I think that we need to keep digital editions separate from the print edition BPA. This clarifies in the agency/client's mind which medium is being audited. I would treat digital editions as we plan to treat email newsletters. Which begs another question, why would we count an email that is opened as a valid, qualified recipient of a publication and then give greater weight if they click-through to the actual digital edition? This action is no more a request than picking up a copy of a print edition at a tradeshow booth to browse it. It does not, in and of itself, indicate a desire to receive the digital edition. Furthermore, if future emails get deleted without an open, at what point does that recipient get dropped as a qualified, requester? There are too many opportunities for inflation of circulation for me to support this change. I believe it will undermine the trust in our print BPA statements.

Regarding option #2: Would this mean that a qualified requester would receive either digital or print at the publisher's discretion? I assume the recipient would be counted simply as a qualified requester without preference. Again, this creates confusion in the client's mind and an integrated BPA does not bring needed clarity. No matter the adoption of digital editions by readers, we cannot deny that it is a different interaction with our content and advertisements. In some ways, enhanced and in other ways less involved than with print editions. But we need to maintain that distinction in our auditing in order to best serve our clients and industry.

Rich Cress

Yes, BPA continues down the slippery slope they started when they decided that non-requested circulation is qualified. We all know that it isn't, and never was, qualified.

Digital junk mail is no different than printed junk mail (junk if the recipient has no interest in it) - except that it's so much cheaper to deliver.

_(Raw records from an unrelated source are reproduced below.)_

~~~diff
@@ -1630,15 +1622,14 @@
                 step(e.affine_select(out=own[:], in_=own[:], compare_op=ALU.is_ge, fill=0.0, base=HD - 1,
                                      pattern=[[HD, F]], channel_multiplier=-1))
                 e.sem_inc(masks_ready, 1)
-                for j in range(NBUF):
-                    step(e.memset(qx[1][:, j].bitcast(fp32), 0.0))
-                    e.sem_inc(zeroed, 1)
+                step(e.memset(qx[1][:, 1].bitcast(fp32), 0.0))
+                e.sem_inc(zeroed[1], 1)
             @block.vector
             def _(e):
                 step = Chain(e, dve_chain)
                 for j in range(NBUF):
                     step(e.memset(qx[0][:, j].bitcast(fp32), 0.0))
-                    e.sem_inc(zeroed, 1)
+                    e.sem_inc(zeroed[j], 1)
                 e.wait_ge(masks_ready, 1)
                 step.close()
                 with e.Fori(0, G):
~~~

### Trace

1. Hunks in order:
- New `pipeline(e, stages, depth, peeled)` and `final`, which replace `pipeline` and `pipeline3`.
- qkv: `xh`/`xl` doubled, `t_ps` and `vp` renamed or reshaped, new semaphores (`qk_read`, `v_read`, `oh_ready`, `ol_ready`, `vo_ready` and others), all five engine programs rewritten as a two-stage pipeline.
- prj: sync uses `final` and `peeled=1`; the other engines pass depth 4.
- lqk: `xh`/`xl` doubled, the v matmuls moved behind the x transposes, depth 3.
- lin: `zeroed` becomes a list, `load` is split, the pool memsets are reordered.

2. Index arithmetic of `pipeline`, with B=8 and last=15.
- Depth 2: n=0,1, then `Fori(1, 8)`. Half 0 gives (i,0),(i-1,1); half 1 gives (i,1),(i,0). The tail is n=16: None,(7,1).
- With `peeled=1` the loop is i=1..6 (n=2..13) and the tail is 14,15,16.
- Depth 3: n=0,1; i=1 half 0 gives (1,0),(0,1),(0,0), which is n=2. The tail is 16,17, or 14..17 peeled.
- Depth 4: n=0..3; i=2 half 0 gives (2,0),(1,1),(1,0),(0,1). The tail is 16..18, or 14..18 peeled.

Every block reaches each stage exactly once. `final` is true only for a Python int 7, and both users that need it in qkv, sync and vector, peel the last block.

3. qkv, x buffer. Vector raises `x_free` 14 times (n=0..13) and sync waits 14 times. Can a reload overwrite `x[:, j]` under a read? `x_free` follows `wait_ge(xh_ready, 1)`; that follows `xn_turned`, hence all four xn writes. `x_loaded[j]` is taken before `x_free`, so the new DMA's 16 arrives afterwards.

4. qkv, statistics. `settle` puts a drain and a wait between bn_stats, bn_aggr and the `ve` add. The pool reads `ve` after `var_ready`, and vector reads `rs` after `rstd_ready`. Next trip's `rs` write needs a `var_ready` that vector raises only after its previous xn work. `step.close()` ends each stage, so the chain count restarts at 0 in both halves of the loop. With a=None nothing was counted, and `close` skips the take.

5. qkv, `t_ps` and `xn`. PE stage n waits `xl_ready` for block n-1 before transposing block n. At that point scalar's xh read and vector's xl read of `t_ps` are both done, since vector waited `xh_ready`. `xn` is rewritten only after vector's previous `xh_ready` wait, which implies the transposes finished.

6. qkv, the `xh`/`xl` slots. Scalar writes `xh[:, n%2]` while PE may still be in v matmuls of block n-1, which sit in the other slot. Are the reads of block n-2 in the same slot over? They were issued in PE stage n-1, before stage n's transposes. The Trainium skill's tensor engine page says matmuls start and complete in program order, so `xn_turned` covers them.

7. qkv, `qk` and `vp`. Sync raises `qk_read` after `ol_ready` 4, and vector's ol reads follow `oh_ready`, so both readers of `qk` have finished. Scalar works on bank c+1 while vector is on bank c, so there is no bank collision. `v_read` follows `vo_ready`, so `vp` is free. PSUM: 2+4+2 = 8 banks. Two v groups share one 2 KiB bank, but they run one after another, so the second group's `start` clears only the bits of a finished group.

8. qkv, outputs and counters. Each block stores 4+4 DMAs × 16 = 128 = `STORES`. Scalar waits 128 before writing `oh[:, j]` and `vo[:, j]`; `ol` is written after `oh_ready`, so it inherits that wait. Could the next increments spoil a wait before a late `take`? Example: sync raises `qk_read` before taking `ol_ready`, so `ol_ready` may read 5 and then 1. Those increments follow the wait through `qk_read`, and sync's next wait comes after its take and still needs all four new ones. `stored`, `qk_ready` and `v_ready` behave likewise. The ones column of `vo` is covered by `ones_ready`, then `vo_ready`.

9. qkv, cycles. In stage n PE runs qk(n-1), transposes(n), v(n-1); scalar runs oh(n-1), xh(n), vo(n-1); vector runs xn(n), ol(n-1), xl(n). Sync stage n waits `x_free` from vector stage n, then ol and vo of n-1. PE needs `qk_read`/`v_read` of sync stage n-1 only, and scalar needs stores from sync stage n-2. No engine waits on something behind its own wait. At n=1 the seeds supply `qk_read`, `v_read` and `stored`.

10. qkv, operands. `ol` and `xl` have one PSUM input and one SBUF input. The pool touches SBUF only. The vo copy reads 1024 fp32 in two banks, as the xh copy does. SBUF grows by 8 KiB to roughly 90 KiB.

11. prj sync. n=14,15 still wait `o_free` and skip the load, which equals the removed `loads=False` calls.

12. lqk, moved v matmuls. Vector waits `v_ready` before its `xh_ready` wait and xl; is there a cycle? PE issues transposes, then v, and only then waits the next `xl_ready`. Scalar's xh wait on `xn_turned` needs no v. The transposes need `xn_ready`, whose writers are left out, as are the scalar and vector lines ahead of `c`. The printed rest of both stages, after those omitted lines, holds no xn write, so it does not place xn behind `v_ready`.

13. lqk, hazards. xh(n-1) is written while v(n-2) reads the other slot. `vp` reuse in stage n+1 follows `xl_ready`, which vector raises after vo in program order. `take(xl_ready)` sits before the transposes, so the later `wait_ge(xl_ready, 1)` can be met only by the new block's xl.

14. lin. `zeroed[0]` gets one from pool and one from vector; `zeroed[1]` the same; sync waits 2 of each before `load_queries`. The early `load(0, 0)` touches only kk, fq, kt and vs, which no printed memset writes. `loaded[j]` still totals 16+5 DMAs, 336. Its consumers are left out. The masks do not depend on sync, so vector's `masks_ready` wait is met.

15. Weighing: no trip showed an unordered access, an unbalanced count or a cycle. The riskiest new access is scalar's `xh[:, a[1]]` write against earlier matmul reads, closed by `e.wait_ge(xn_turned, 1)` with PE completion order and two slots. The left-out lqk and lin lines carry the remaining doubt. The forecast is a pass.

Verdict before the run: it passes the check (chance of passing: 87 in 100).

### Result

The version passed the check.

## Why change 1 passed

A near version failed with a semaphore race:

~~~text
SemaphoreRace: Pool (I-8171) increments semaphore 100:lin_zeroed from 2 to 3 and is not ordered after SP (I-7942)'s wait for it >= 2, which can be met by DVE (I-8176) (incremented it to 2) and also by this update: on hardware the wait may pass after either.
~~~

Rich Cress, CSC Publishing, Inc

Jeff Martin (Nxtbook Media)

I do believe both position are valid to be implemented. If a non-requestor qualifies themselves after receiving a non-requested email, then they should be considered qualified circulation. Those that just get the email, but don't qualify themselves should be considered "non-qualified" Position two would allow the publisher more flexibility to create digital only editions as part of their circulation. As more publishers consider reducing their frequency this would allow them to keep their same overall frequency and deliver individual issues as print or digital.

Jim Fischer

The 'silver bullet' that will kill this is already in the rules. Publishers have the option of reporting 'email delivery' or 'open rate.' Inclusion of non-requestor email delivery will beg the question with agencies of open rate. Reporting 'email delivery' of non-requestor will simply be flagged by media buyers as garbage. This will only accelerate the demand for reporting on 'open rate' (something, I am sure, no publisher wants to expose, in a word, it sucks). So, rule away. I am sure you plan to charge for gross circulation claims and, as such, this does improve your bottom line. But it is a Pandora's Box for digital editions.

My advice to those desperate publishers wanting to lower their cpm by this method: Be careful what you wish for. Fools and their money are soon parted.

My comment to BPA: Your job is to audit distribution, of any kind. Go for it. Serve the needs of full disclosure.